Find the word "names" in the listing; pull out each line holding it.

·····

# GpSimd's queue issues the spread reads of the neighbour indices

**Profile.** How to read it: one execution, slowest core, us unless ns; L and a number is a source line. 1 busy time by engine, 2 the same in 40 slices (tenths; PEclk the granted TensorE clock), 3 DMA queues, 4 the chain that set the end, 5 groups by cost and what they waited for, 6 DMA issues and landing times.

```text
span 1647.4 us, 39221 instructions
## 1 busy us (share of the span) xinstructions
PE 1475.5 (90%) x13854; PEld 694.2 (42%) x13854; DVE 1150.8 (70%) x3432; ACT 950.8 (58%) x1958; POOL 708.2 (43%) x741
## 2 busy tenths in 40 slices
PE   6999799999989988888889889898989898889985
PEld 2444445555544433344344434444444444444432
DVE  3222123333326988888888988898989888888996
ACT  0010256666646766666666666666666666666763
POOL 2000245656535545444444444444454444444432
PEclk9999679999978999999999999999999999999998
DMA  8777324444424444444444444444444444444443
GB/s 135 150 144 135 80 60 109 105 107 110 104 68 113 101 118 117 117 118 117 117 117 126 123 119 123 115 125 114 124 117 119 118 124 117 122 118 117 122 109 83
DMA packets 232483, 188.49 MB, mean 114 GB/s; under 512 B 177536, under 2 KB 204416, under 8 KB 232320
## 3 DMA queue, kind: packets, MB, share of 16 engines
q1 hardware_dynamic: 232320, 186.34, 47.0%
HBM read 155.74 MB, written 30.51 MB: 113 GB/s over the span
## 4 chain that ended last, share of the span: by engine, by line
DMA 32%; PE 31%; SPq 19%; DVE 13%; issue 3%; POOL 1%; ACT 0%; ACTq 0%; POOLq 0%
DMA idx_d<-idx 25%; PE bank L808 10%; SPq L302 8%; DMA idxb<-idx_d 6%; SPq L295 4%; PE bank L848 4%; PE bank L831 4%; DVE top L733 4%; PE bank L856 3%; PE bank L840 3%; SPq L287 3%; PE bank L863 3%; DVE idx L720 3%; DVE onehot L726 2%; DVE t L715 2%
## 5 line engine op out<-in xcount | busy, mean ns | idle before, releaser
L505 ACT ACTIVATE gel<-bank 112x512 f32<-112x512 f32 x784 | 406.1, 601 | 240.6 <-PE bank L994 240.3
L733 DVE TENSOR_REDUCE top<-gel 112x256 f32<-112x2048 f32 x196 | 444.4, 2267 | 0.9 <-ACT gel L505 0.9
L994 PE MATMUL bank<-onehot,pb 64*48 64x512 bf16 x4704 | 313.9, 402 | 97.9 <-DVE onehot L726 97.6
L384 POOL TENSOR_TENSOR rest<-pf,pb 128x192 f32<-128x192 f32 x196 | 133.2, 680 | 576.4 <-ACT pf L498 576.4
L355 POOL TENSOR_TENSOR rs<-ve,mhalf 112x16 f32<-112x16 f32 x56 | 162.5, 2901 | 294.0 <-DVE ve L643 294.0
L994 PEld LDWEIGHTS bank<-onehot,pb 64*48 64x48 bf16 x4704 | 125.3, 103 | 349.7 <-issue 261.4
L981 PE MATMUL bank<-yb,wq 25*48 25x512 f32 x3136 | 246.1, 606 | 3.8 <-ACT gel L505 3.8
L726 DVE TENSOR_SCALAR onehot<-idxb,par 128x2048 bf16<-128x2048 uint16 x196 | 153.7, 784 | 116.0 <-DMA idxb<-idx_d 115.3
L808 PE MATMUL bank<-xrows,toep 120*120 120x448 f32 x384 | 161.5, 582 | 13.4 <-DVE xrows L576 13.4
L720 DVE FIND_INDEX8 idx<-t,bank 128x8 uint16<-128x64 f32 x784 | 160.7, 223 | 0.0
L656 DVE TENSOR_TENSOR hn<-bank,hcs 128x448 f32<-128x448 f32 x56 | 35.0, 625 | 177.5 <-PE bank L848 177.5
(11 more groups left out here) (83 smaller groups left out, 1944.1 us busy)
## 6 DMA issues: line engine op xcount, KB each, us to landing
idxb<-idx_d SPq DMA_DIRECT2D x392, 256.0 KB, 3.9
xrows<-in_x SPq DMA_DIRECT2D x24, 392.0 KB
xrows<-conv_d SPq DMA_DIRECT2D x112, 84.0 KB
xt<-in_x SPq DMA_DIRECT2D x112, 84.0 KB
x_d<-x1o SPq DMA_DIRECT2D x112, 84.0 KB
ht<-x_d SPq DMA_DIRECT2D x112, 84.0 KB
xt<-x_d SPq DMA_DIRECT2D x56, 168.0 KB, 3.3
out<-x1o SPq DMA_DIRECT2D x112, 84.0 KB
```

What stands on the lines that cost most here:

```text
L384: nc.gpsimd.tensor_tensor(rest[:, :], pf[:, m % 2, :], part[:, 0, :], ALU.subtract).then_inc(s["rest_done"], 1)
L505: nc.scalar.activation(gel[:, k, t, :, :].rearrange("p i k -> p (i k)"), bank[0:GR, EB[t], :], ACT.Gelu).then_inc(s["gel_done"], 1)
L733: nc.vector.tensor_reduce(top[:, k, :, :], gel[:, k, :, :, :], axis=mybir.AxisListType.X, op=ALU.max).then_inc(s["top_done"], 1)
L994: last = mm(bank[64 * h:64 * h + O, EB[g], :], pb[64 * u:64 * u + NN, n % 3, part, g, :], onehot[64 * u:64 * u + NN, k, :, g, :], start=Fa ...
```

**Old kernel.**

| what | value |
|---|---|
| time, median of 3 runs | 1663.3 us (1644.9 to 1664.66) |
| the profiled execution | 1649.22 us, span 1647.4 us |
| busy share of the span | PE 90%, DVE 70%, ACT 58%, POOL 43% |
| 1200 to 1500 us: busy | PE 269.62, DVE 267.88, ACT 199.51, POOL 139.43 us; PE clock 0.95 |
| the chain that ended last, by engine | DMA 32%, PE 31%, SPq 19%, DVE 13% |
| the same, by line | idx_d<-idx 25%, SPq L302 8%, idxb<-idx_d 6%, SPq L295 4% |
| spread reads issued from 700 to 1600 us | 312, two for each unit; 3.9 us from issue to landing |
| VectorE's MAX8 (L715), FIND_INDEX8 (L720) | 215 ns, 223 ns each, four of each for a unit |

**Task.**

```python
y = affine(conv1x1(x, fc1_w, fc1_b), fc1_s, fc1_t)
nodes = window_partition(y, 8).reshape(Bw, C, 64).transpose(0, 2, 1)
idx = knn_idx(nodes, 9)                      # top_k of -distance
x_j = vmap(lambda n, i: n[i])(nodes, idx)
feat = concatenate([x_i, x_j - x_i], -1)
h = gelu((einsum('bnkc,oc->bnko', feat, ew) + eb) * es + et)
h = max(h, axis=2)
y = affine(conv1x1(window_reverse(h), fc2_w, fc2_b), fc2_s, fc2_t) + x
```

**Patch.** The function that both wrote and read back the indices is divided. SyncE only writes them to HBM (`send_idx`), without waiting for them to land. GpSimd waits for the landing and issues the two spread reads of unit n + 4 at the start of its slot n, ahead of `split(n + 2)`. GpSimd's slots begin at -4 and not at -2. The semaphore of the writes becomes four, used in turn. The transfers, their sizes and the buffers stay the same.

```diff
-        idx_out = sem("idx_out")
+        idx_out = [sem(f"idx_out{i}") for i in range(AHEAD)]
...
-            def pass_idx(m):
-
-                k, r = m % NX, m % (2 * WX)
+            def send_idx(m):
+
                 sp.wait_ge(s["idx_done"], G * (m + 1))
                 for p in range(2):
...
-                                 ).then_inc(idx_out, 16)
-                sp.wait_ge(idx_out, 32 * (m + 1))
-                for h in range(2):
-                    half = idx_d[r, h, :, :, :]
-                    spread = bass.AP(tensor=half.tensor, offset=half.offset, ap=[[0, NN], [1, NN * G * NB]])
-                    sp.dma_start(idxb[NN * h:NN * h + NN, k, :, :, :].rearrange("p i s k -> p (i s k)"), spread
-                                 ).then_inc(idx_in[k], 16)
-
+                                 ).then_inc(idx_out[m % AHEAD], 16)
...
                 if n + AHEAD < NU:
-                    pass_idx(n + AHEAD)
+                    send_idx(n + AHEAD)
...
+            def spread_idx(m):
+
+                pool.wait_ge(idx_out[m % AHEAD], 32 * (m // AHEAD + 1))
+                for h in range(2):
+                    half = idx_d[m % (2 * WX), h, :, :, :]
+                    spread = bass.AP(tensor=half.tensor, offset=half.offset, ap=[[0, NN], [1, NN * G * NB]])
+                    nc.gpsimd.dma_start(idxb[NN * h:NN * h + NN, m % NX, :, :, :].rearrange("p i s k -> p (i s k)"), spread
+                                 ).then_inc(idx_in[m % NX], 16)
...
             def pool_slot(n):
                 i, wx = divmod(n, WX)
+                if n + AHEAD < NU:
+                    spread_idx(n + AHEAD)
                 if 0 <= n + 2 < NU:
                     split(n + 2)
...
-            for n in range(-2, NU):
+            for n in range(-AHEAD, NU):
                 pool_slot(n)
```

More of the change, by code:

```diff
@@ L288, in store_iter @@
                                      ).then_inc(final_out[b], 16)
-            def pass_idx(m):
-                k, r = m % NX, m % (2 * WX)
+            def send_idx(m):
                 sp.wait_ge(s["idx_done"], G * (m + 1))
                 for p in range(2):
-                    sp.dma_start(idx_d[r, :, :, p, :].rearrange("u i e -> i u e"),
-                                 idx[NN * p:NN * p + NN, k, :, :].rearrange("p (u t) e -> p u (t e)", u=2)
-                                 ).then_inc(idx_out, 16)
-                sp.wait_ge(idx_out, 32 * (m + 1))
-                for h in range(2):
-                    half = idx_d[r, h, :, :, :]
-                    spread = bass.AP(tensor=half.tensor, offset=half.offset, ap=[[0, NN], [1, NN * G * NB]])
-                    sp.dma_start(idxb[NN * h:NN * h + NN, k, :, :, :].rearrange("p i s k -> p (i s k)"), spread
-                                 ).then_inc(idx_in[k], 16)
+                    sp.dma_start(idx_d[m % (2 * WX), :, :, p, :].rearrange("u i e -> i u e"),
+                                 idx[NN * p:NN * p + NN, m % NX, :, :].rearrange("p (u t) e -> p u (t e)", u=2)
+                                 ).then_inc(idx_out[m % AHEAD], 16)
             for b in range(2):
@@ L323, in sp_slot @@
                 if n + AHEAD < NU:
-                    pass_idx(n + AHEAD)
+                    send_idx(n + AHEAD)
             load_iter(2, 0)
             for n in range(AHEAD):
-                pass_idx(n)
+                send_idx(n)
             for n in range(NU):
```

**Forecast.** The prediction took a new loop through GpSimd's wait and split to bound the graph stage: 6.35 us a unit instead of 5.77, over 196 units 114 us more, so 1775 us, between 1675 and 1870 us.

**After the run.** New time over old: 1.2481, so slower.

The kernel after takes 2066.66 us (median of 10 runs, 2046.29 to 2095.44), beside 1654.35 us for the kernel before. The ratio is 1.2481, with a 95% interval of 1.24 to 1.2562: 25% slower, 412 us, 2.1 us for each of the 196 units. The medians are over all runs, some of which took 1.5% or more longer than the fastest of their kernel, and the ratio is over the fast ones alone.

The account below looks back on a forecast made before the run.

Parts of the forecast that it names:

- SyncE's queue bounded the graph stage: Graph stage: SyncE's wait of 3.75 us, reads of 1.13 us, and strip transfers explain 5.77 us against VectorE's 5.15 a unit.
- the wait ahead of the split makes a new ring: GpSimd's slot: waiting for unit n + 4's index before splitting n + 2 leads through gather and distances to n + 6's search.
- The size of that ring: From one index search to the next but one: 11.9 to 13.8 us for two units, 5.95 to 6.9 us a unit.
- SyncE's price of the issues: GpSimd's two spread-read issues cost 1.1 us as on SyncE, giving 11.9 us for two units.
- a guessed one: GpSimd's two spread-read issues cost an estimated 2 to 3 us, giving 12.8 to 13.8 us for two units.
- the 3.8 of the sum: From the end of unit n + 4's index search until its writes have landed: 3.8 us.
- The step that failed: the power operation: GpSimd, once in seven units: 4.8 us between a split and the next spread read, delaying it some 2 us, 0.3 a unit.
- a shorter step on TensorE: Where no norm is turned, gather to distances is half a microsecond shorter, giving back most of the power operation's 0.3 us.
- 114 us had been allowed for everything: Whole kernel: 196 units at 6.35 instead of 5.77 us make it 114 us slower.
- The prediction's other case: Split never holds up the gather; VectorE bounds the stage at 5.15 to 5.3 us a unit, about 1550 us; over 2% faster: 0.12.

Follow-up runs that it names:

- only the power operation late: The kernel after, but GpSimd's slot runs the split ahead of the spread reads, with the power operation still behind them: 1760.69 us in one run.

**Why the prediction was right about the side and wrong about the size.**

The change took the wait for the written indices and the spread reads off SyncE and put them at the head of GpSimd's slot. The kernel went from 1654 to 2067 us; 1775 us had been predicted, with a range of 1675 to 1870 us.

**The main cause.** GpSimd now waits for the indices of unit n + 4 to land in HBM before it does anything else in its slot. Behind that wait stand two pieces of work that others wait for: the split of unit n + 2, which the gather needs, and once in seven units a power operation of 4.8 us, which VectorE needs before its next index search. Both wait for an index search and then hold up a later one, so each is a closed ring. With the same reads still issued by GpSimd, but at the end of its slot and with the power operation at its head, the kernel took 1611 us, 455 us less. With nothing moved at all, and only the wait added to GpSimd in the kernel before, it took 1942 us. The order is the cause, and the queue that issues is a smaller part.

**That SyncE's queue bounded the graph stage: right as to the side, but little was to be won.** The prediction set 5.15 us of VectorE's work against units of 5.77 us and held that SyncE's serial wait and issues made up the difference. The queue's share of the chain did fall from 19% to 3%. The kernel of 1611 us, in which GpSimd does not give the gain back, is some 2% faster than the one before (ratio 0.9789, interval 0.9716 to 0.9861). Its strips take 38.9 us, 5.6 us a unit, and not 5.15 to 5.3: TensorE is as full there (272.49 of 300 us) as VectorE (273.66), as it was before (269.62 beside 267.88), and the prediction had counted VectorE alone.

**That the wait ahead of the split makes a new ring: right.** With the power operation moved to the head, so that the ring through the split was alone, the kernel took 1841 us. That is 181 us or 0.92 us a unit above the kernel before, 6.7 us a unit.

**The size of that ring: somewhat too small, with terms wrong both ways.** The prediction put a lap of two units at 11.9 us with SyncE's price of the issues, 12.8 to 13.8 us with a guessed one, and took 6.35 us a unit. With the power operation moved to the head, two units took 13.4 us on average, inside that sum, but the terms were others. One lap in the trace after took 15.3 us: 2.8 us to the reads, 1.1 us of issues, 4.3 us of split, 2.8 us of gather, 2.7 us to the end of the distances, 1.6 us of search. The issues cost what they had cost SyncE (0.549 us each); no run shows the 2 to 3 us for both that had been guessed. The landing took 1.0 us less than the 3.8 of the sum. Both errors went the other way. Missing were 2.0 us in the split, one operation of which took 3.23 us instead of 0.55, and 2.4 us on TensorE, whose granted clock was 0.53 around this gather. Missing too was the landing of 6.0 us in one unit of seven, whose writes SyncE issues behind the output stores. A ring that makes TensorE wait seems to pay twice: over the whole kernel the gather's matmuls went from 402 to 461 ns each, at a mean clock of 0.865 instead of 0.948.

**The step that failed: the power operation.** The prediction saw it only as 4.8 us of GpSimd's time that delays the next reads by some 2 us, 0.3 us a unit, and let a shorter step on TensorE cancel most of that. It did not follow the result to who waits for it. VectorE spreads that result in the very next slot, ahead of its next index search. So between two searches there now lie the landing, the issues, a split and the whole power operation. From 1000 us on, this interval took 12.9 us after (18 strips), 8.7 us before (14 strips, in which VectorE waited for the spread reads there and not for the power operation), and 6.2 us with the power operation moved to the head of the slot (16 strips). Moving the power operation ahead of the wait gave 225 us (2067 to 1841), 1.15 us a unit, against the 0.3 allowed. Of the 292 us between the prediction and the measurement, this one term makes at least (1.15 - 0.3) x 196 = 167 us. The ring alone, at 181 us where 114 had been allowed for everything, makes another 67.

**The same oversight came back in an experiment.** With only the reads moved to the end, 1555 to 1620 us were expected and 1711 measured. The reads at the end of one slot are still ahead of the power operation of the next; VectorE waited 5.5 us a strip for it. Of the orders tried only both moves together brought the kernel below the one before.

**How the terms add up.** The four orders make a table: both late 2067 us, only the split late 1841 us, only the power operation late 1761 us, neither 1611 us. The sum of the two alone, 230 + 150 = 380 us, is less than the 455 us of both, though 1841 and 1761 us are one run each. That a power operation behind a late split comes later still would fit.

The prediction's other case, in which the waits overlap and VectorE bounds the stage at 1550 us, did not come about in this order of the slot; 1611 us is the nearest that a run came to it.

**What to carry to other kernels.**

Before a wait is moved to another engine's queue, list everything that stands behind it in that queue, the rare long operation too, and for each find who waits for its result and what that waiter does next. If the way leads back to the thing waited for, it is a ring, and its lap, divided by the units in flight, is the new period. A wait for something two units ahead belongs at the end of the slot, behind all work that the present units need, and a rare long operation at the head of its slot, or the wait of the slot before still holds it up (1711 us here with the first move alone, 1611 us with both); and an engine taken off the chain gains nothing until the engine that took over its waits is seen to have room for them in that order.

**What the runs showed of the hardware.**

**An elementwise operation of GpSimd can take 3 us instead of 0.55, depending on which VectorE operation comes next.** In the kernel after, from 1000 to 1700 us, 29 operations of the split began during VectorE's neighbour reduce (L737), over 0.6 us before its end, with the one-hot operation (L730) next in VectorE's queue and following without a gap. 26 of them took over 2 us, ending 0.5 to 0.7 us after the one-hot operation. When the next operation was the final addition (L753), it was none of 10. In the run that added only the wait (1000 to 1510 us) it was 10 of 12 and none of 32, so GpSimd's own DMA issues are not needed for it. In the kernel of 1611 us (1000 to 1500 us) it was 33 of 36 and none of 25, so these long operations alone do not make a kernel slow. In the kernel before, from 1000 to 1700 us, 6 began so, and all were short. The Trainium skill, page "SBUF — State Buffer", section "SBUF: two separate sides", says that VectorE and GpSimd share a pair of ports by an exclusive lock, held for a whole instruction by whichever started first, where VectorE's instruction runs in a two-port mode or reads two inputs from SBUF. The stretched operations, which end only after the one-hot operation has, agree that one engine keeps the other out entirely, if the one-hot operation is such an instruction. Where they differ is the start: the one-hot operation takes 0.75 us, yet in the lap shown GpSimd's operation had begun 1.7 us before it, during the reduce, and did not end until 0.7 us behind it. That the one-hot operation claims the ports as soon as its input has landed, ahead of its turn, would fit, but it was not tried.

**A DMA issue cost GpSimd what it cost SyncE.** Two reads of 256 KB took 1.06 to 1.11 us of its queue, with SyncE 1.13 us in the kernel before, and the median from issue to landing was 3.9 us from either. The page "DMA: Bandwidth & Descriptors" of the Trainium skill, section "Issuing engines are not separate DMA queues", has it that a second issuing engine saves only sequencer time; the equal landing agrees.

·····

Task answer:
Parts of the forecast that it names:
Follow-up runs that it names:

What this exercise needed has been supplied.